Only 5 industry groups closed in the green after the morning session, with two industries gaining over 1%: Hardware up 1.92% and Food & Staples Retail up 1.67%.

Meanwhile, 18 industries declined, with Telecommunications leading the losses, falling 3.62% under pressure from VGI’s 4.28% drop and FOX’s 1.83% decline. This was followed by a string of industries falling over 1%, including Energy, Healthcare, and Materials.

Source: VietstockFinance

Foreign investors also traded very little in the morning session, with a buying value of just over 448 billion VND and a selling value of nearly 427 billion VND, resulting in a net buy of nearly 22 billion VND. If they continue to net buy today, it will be the fifth consecutive net buying session, which has not happened in a long time.

A closer look at today’s foreign trading activities reveals that VNM, FPT, and HDB stood out with net buys of 46 billion VND, 39 billion VND, and 21 billion VND, respectively. On the other hand, VHM, TCB, and MWG were the top net sold stocks, with values of 42 billion VND, 33 billion VND, and 24 billion VND, respectively.

10:35 a.m.: Continued Challenges, Liquidity “Pressure”

The market continued to face difficulties as red dominated all three exchanges, with the VN-Index falling more than 4 points at one point. Liquidity showed a significant decline.

As of 10:30 a.m., the VN-Index fell 3.46 points to 1,226.90, the HNX lost 0.79 points to 228.89, and the UPCoM dipped 0.08 points to 92.57.

Red also spread across the market, with 369 codes in red and 6 codes on the floor, while 168 codes were in the green and 22 codes were at the ceiling price. Most industry groups were also in the red, led by Telecommunications, down 2.84% due to VGI and FOX, and Energy, down 1.06% under pressure from PVS, PVD, and BSR.

In the top 10 stocks negatively impacting the VN-Index, GVR was leading, taking away 0.5 points, followed by a series of giants such as MWG, FPT, TCB, and MSN. On the other hand, HDB stood alone in its effort to “rescue” the index.

The trading value on the three exchanges was just over 3,498 billion VND, significantly lower than the previous session and the 5-session average. However, this caution is understandable as today is the derivatives expiry, which often brings unpredictable fluctuations.
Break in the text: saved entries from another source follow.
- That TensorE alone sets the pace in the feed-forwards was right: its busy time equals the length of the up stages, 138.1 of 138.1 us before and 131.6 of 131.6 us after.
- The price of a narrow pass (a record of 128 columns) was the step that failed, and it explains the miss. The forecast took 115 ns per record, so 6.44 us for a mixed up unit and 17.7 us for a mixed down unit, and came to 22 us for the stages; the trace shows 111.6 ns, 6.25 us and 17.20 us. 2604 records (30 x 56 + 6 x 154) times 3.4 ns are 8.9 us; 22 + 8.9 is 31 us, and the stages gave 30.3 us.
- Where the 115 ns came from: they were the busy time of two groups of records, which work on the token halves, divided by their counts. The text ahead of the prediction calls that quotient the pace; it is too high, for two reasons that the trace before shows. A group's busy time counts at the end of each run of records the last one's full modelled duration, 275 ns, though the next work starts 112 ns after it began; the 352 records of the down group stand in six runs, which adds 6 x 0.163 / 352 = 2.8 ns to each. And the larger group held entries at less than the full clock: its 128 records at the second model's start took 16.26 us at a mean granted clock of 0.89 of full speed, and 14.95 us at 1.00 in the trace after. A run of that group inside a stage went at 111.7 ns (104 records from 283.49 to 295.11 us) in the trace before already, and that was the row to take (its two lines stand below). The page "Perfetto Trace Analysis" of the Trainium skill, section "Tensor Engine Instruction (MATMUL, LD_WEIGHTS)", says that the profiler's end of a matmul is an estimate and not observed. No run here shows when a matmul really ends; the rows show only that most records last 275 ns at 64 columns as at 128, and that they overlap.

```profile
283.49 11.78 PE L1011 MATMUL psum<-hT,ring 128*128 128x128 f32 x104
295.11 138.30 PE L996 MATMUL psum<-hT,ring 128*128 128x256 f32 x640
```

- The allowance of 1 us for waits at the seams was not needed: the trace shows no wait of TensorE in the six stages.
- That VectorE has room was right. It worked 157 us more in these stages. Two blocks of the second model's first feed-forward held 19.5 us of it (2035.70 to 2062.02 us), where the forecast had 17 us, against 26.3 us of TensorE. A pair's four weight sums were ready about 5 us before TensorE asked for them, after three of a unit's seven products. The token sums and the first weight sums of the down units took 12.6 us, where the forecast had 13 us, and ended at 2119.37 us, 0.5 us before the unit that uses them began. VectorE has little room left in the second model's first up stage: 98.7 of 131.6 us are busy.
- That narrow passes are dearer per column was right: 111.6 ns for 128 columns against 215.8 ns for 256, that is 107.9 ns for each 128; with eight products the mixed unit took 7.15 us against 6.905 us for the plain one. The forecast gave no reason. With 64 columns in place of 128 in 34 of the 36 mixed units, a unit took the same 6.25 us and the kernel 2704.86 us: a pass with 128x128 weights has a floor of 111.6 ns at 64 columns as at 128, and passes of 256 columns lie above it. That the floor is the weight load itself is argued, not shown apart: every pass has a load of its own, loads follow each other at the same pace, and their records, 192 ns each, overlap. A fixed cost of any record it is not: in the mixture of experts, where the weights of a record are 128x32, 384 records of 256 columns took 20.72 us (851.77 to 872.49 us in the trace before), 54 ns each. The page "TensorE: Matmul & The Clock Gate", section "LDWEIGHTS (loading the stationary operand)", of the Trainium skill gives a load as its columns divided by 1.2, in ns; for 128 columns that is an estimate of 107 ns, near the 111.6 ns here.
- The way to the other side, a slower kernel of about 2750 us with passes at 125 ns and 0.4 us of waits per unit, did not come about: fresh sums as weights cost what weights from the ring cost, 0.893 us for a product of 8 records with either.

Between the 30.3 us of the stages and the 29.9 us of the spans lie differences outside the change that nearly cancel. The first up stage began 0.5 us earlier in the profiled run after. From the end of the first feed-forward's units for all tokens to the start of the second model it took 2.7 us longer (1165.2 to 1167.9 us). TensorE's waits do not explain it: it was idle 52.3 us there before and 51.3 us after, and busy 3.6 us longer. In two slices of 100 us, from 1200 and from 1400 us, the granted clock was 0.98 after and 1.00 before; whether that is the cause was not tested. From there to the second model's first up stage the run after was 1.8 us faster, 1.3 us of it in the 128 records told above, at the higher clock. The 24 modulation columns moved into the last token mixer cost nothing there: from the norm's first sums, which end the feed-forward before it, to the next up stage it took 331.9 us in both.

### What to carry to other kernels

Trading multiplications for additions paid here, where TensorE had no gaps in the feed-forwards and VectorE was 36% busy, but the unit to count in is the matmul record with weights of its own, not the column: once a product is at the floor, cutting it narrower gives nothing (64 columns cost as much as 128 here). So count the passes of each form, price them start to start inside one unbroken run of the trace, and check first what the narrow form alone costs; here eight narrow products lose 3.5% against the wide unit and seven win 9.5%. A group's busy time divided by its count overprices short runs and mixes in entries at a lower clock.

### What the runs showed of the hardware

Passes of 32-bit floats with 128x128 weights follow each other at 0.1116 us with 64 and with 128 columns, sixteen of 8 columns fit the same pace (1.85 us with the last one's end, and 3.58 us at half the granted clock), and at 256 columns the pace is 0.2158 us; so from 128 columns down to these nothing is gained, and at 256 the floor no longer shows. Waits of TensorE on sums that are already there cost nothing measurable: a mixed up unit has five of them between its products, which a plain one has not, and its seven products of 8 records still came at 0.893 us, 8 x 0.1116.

Opening: Moving Against Global Trends

Contrary to expectations of a positive response to the global stock market performance, the VN-Index started the day with a slight decline. It’s worth noting that today is the derivatives expiry, which could bring about significant fluctuations.

As of 9:30 a.m., the VN-Index fell 2.08 points to 1,228.28, the HNX slipped 0.18 points to 229.50, while the UPCoM rose 0.2 points to 92.85. Liquidity was lower than the previous session and the 5-session average, indicating a certain level of caution among investors.

HDB stood out in the early morning session, attracting notable buying interest and rising over 2%.

The performance of the Vietnamese market contrasted with the expectations of many investors, who anticipated a positive correlation with the global market performance. Notably, on the other side of the globe, major US indices such as the Dow Jones, S&P 500, and Nasdaq Composite closed in the green, buoyed by positive inflation data.

The US Labor Department reported that the Consumer Price Index (CPI) for July rose 2.9% year-over-year, down from 3% in June and the lowest since March 2021. On a monthly basis, CPI increased by 0.2%. Economists surveyed by Dow Jones had forecast a 0.2% rise in CPI compared to the previous month and a 3% increase from the previous year.

Core inflation, which excludes food and energy prices, rose 0.2% in July, in line with forecasts.

This report came a day after lower-than-expected wholesale inflation data boosted stock prices.